Told by George R. Betts and translated by Nora Dauenhauer

Reprinted in American Literature: A Prentice Hall Anthology

Published in 1987

Edited by Emory Elliot

"Next/They told everything./After that,/they all went out on their canoes./This was the very first time the white man came ashore,/through Lituya Bay;"

According to some scholars, native peoples arrived in North America from Asia via the Bering Sea Land Bridge around 30,000 b.c. In about a.d. 986 the Thule Inuit in Greenland were the first Native Americans to come in contact with Europeans. Inuit hunters encountered the Norse (inhabitants of presentday Scandinavia; also called Vikings) expedition led by Eric the Red, who founded a settlement in Greenland. Inuit, Beothuk, and Micmac peoples are said to have met him and members of his party along the eastern coast of North America. In 1002 Eric's son, Leif Ericsson, made one of the first documented European contacts with Native Americans. According to the "Saga of Eric the Red" (contained in a collection of Norse sagas titled Hauksbok,) Leif Ericsson spent the winter of 1002 in a place called "Vinland." Historians disagree about the exact location of Vinland, though many speculate it could have been Nova Scotia (a peninsula on the coast of eastern Canada) or northern New England (the northeast part of modern-day United States). Yet the Native Americans maintained their own way of life.

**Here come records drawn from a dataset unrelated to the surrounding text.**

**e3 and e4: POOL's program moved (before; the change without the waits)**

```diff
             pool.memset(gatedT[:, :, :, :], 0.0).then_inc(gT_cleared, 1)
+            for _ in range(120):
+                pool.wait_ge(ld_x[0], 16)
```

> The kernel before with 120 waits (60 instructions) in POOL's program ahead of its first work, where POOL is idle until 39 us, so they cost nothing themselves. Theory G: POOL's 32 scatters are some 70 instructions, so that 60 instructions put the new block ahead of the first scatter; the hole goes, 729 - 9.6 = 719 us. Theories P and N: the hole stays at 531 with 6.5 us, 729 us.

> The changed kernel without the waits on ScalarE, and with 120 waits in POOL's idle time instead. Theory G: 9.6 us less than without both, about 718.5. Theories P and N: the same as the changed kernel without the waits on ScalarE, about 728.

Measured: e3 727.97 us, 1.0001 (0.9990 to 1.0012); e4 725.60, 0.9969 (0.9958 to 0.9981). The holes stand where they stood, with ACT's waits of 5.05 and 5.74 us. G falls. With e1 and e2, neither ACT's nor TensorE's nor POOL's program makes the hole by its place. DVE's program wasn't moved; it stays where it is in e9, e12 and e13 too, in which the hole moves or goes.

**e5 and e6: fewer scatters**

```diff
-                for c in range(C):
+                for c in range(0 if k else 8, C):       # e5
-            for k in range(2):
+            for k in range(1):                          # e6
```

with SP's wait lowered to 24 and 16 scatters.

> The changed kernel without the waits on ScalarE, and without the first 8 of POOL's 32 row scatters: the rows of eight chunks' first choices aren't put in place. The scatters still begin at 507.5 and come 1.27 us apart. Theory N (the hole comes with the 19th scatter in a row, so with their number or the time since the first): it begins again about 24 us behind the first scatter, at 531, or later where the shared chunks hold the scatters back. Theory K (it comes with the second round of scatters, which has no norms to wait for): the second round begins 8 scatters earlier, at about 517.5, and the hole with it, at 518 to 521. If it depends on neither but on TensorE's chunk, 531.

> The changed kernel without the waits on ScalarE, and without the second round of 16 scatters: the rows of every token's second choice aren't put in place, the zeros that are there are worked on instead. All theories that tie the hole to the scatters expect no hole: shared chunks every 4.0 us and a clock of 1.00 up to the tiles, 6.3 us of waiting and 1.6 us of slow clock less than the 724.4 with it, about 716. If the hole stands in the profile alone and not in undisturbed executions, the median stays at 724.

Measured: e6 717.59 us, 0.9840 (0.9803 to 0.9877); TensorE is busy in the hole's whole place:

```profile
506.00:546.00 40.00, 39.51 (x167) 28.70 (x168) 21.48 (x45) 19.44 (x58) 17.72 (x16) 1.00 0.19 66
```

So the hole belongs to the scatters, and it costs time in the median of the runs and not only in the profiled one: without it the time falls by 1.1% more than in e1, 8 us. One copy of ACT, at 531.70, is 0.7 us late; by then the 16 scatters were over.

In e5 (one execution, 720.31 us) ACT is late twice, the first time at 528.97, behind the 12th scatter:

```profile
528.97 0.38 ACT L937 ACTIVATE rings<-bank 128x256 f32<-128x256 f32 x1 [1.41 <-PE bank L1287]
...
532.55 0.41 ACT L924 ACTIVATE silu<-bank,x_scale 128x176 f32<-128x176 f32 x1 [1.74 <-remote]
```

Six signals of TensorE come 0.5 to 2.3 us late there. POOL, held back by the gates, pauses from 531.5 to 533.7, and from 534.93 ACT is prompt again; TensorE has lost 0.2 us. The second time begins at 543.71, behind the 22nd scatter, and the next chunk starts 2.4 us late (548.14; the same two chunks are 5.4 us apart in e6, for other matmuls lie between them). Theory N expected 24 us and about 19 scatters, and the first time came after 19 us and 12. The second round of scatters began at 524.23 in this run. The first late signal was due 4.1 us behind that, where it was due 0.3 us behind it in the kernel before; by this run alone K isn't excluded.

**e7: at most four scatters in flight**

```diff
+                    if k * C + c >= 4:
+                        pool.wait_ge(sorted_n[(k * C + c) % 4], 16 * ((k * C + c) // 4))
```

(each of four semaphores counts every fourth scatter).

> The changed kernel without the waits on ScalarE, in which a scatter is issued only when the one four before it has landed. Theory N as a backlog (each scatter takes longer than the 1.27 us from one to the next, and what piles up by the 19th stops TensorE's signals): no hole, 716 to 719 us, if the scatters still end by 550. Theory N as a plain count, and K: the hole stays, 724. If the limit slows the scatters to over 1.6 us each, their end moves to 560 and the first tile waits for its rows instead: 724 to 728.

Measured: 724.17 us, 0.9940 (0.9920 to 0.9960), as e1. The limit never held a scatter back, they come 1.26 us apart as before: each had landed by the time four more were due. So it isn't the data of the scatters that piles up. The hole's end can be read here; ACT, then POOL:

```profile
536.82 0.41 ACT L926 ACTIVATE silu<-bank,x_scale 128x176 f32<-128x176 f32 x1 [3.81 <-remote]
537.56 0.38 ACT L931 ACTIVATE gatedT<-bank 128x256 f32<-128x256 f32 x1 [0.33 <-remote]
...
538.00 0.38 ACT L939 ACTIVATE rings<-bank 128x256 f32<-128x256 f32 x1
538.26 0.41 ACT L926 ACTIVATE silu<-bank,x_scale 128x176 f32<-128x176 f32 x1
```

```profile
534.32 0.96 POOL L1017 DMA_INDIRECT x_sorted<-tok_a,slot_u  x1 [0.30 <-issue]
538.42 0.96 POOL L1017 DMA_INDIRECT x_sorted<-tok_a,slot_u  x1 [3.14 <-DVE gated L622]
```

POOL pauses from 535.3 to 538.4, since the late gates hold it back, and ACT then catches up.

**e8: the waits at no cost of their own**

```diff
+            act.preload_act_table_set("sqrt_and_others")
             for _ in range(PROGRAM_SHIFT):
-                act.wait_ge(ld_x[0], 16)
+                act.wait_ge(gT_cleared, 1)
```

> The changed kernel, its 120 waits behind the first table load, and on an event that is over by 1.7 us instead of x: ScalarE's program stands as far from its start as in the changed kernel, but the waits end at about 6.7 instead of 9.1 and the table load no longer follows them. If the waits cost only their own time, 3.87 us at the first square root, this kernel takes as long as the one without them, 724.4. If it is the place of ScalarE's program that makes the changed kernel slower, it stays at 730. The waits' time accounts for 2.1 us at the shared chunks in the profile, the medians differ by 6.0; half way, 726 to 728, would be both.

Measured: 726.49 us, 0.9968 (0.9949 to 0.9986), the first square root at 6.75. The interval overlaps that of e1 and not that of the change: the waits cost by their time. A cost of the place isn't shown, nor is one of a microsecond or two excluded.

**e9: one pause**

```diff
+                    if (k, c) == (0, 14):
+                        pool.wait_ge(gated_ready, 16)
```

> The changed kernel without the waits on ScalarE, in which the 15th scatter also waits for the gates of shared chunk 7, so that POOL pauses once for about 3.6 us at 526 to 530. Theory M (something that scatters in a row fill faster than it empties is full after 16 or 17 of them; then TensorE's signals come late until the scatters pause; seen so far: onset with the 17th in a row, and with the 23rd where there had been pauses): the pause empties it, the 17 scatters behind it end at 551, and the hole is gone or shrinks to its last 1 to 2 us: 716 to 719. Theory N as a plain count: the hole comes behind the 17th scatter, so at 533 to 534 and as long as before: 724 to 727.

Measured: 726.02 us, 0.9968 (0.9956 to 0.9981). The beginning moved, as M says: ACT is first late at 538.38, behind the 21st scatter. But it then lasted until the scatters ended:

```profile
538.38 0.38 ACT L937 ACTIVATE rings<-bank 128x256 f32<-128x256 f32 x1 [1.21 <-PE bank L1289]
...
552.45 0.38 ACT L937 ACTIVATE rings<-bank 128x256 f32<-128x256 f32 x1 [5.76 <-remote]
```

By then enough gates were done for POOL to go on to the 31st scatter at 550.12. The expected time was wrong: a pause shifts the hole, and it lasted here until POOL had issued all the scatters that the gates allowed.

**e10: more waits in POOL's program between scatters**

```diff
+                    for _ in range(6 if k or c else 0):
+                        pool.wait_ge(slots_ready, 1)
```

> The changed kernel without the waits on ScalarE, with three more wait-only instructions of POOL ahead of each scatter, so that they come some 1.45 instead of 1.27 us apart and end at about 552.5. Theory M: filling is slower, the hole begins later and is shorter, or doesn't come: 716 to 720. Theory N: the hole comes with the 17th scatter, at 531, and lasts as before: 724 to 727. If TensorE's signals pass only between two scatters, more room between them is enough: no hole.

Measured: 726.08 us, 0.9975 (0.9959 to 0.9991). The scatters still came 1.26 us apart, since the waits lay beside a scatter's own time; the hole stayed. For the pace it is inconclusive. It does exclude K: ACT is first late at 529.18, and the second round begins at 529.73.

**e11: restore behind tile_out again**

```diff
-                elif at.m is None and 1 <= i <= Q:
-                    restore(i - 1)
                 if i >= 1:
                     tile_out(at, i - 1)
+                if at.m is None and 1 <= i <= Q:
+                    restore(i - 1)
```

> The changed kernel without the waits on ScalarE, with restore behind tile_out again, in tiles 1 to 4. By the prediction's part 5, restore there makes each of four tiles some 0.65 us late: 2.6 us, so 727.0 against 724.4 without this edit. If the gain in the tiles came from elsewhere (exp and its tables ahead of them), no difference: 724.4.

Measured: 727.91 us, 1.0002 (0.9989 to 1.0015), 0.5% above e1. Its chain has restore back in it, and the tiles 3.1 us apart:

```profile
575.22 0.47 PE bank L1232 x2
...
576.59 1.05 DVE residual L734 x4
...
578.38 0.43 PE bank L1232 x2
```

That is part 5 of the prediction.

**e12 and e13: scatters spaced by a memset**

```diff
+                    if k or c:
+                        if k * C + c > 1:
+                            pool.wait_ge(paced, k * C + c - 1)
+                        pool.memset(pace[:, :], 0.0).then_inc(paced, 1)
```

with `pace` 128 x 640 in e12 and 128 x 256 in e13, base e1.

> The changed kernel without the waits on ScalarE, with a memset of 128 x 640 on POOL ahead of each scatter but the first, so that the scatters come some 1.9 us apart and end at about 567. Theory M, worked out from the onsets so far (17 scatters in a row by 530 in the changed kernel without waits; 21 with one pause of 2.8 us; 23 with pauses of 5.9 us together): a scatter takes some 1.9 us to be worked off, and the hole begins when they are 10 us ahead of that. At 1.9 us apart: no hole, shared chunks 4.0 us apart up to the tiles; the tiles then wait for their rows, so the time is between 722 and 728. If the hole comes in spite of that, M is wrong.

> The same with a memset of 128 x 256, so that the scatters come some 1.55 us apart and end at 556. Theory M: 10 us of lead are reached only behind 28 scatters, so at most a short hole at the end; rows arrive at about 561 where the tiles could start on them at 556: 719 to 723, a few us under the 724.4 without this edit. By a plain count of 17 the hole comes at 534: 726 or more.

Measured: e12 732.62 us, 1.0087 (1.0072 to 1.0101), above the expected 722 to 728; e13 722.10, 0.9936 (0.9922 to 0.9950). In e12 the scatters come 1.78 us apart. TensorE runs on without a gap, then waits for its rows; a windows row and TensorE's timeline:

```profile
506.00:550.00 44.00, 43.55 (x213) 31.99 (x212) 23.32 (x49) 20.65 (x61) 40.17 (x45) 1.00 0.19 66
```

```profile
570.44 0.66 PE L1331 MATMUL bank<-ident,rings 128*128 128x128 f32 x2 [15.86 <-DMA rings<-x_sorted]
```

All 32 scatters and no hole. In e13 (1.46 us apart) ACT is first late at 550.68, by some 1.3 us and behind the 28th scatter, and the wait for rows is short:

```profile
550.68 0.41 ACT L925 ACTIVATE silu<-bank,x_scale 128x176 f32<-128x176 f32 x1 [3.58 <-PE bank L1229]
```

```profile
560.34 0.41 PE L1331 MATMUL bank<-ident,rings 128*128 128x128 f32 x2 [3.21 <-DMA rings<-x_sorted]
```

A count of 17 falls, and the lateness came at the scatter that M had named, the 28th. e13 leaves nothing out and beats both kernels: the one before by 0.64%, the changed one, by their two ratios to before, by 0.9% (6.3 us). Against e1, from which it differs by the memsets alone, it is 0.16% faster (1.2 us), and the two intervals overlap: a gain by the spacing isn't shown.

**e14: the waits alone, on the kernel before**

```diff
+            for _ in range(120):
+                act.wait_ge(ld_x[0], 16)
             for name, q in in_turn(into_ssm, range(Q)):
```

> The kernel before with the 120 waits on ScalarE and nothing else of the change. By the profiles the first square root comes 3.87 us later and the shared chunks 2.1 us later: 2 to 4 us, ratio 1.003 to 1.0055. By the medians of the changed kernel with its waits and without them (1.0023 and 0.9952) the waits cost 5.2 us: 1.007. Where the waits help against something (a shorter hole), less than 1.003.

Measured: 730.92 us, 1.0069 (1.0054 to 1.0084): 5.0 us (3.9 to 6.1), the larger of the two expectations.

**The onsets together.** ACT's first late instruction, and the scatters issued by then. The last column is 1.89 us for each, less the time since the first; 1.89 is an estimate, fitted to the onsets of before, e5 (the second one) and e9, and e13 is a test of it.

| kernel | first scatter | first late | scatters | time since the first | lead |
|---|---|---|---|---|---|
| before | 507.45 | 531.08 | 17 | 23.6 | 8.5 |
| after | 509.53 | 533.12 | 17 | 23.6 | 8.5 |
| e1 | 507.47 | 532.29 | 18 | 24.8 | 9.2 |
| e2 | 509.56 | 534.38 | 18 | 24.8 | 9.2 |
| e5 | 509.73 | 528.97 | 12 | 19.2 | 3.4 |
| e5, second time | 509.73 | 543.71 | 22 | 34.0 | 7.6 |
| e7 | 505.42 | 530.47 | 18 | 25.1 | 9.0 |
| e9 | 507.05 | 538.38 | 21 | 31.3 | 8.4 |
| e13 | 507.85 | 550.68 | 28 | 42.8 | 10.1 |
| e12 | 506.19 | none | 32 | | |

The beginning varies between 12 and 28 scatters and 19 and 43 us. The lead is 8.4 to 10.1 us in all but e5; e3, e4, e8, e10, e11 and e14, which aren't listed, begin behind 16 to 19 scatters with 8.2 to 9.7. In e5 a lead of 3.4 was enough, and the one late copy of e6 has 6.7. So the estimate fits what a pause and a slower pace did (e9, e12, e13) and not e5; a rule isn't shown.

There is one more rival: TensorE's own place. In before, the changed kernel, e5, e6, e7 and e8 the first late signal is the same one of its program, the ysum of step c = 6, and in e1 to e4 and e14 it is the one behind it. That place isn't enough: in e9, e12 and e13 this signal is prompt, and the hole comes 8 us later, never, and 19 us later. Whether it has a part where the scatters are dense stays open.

The situation changed dramatically, however, when a Spanish expedition led by Italian explorer Christopher Columbus (see "Christopher Columbus Reports to Ferdinand and Isabella") landed on an island in the Bahamas in the Caribbean Sea (south of Florida) in 1492. From that time onward, Europeans came to establish settlements in North America.

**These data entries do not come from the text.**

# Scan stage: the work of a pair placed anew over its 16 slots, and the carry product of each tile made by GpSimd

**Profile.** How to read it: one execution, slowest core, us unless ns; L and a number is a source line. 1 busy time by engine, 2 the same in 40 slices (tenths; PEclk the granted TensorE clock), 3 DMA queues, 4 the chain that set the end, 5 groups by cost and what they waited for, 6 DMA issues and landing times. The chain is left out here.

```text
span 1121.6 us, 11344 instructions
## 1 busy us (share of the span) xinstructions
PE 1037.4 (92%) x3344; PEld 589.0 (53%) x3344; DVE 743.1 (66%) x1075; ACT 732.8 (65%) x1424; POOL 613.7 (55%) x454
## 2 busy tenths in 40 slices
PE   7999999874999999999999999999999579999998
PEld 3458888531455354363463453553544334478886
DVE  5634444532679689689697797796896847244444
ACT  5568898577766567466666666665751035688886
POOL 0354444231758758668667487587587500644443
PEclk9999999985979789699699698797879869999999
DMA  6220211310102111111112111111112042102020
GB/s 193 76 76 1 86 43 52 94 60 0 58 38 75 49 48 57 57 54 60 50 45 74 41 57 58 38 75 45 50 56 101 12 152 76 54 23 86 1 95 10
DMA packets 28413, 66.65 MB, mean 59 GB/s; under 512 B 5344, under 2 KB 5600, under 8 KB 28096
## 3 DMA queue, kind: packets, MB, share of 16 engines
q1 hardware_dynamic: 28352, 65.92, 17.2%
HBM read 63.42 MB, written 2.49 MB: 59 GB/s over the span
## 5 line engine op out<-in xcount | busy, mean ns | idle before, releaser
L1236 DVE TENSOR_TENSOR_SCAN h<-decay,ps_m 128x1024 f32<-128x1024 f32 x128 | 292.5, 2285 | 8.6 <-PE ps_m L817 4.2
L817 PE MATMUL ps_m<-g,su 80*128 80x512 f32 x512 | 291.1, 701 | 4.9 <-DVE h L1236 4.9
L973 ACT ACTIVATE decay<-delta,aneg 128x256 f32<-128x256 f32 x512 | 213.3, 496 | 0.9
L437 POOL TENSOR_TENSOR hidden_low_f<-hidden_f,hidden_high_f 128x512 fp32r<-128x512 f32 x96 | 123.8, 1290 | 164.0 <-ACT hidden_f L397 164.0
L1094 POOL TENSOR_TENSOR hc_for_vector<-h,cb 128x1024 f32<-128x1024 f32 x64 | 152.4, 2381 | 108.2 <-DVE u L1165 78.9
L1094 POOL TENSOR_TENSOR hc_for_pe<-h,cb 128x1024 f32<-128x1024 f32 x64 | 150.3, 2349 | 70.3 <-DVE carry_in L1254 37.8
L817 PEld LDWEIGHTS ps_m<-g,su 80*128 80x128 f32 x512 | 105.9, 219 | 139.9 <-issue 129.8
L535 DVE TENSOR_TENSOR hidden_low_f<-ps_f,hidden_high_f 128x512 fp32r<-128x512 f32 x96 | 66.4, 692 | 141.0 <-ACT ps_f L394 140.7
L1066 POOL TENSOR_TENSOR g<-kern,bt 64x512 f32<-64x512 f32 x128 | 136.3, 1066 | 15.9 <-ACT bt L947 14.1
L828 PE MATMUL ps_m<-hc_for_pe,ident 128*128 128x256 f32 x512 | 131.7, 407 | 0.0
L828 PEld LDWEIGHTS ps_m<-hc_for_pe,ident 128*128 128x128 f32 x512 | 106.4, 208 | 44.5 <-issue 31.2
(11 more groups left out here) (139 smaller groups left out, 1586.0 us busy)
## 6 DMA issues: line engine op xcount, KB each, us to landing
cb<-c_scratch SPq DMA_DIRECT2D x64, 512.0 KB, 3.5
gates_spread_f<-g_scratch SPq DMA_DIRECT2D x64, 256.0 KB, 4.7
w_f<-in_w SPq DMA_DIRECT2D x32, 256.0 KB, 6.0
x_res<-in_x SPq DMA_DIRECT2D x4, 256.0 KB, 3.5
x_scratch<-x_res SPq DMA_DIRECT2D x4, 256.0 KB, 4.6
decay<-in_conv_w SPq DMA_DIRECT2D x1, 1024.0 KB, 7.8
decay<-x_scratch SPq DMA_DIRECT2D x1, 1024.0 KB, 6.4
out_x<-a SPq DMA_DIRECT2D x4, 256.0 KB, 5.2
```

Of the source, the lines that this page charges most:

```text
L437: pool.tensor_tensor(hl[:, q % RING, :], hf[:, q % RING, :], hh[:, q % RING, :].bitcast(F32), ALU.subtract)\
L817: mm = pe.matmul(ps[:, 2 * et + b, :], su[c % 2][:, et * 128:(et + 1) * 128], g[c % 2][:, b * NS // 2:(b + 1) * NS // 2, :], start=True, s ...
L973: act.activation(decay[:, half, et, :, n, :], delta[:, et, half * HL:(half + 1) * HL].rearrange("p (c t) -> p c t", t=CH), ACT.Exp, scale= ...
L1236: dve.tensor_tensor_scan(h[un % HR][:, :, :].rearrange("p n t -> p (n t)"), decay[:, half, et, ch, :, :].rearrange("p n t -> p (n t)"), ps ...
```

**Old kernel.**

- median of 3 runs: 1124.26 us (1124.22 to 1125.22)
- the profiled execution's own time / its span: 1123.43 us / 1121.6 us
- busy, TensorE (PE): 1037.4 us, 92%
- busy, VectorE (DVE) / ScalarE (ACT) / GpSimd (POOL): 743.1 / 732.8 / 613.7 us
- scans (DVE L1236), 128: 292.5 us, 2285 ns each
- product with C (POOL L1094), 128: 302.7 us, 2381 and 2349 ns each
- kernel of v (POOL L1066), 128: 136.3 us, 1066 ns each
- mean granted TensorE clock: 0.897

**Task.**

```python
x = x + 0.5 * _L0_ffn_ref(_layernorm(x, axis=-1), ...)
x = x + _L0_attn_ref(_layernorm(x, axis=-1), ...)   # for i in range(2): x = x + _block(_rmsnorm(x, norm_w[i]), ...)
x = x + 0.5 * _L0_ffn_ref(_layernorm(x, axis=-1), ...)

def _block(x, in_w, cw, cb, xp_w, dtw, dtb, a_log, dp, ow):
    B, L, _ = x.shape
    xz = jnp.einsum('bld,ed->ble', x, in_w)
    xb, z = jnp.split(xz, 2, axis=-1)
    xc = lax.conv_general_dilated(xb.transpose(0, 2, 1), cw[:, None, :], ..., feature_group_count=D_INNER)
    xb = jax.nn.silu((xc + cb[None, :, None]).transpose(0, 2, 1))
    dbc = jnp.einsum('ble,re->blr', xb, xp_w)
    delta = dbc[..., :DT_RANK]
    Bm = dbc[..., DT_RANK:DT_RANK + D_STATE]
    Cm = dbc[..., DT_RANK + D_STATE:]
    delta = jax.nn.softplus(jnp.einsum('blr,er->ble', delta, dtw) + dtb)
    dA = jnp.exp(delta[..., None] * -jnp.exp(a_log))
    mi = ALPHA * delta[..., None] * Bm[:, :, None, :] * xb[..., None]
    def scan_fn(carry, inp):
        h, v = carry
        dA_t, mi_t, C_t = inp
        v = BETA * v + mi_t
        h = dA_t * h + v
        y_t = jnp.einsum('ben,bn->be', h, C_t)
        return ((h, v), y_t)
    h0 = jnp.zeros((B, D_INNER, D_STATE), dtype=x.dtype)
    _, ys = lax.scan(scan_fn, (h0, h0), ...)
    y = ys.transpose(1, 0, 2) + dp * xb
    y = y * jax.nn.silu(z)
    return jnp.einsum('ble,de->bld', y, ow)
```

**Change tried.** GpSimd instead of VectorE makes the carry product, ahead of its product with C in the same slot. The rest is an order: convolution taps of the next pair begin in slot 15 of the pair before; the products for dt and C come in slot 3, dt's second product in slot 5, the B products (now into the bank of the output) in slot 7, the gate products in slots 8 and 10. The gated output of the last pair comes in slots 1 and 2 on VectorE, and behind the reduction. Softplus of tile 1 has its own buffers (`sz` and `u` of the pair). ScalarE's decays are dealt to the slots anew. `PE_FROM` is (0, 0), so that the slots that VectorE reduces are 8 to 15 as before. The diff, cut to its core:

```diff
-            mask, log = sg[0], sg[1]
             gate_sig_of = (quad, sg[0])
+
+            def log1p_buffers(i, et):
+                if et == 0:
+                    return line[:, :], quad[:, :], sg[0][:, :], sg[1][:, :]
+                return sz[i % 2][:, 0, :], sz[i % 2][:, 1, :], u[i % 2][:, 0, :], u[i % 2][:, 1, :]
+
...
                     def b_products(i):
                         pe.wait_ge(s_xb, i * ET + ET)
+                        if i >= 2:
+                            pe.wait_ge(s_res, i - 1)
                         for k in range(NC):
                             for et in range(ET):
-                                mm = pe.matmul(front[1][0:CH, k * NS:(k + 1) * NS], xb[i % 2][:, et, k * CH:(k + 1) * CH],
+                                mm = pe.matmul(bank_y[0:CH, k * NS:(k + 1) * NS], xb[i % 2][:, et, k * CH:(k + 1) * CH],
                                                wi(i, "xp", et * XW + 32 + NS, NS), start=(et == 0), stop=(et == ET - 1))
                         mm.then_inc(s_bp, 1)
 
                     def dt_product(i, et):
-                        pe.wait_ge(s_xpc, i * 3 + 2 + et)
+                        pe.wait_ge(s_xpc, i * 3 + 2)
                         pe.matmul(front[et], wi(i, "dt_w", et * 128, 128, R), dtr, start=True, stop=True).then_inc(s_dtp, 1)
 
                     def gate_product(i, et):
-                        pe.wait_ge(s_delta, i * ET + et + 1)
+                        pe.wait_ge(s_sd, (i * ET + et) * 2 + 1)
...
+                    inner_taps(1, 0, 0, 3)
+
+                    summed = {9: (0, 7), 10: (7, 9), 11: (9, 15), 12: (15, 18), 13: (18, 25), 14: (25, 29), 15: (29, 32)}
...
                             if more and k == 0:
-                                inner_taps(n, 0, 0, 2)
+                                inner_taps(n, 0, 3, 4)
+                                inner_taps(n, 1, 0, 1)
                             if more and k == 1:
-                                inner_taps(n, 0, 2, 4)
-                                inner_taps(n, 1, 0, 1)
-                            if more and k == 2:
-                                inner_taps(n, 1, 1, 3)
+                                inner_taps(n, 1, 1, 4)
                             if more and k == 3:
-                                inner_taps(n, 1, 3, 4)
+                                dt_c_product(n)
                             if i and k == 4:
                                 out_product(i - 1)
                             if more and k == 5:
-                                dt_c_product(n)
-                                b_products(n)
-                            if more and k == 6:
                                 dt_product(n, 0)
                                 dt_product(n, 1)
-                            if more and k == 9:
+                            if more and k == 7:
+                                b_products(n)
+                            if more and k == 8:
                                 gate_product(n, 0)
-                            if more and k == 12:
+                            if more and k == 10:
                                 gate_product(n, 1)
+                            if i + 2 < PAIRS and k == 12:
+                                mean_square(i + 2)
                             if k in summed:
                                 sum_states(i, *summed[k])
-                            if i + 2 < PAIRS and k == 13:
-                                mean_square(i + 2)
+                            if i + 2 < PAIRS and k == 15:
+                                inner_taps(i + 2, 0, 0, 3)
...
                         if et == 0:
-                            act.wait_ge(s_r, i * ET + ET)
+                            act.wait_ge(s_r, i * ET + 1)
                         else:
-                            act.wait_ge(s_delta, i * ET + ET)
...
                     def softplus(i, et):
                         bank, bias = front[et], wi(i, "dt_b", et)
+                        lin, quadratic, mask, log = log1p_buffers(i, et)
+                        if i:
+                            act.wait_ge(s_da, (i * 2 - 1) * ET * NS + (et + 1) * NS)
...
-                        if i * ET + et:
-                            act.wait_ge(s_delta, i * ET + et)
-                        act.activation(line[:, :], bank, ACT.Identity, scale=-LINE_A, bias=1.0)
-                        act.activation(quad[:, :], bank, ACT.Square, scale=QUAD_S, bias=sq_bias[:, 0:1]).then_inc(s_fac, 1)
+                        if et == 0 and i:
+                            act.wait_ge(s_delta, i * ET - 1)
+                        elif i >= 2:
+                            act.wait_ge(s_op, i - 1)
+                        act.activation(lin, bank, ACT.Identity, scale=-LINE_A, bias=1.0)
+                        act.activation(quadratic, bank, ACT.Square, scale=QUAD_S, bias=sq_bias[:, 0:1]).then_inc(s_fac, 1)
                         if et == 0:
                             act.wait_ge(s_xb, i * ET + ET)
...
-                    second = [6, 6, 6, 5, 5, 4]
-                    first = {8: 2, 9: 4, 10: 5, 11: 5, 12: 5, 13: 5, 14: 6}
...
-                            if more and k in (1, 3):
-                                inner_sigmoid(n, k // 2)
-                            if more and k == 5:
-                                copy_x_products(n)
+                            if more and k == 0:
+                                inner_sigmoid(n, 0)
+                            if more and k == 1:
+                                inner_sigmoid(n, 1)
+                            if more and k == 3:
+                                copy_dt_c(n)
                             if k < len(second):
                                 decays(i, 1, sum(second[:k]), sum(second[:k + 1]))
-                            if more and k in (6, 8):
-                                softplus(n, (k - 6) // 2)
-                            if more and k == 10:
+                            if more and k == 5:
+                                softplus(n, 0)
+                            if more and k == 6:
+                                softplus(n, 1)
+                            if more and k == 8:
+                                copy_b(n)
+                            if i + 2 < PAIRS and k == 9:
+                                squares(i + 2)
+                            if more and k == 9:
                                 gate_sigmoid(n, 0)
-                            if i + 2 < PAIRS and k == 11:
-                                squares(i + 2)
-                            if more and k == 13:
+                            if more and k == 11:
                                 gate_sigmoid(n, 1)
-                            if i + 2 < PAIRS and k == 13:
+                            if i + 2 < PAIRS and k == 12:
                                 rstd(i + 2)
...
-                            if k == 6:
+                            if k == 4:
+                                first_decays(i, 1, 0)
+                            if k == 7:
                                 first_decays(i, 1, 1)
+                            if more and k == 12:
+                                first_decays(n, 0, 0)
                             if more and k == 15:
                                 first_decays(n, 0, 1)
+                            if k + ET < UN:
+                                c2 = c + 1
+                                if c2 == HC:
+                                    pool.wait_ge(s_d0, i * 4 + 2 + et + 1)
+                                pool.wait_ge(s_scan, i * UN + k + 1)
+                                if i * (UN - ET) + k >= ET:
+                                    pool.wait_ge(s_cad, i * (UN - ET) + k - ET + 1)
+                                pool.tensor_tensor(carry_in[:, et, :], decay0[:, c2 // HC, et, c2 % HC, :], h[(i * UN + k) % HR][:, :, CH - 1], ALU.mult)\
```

According to some scholars, in the 1490s the native population of North America north of the Rio Grande (a river that runs along the border between present-day Texas and Mexico) was estimated as seven million to ten million. These native peoples made up approximately six hundred tribes and spoke numerous languages, perhaps more than one thousand different dialects (some estimates reach as high as two thousand). Although native groups had distinct social and cultural characteristics, they were all focused on the family, clan, and village. Life was tied to the cycles of nature, and their religions revolved around the belief that nature was alive, pulsating with spiritual power.

In the area that is now the United States, Native Americans encountered European explorers and colonists in three distinct regions—the Southwest (New Mexico, Arizona, and Texas), the Southeast (Florida, Louisiana, Georgia, the Carolinas, Maryland, and Virginia), and the Northeast (New England, New York, and Pennsylvania). The earliest Europeans in these regions were the Spanish, French, English, Dutch, and Germans, who arrived in increasing numbers over the next 250 years. At the same time the French were settling in eastern Canada around present-day Quebec and Montreal. By the late 1700s Europeans, including settlers from Russia, were moving into southeastern Alaska.

From the late 1500s onward, Europeans wrote detailed reports of their contacts with Native Americans. They described native peoples and customs, kept records of treaties, and transcribed the speeches of great chiefs. Many Europeans also interviewed Native Americans about their reactions to explorers and colonizers, then recorded translations in letters or reports. Known as contact stories, these interviews often took place two hundred years after the arrival of Europeans. For instance, in the late eighteenth century John Heckewelder (1743–1823), an English missionary, recorded a contact story that had been passed down by generations of Delawares in present-day New York State. The tale describes the Delawares' traumatic first encounter with Europeans, which occurred in 1609 when English explorer Henry Hudson (1565–1611) anchored his ship Half Moon off the coast of Manhattan island. The Native Americans thought the ship was a large fish or animal, perhaps even a house in which Mannitto (the Supreme Being) lived. Overwhelmed by the prospect that one of the Englishmen—the first white men they had ever seen—might be Mannitto himself, the Delawares hastily made elaborate preparations to greet Hudson and his crew.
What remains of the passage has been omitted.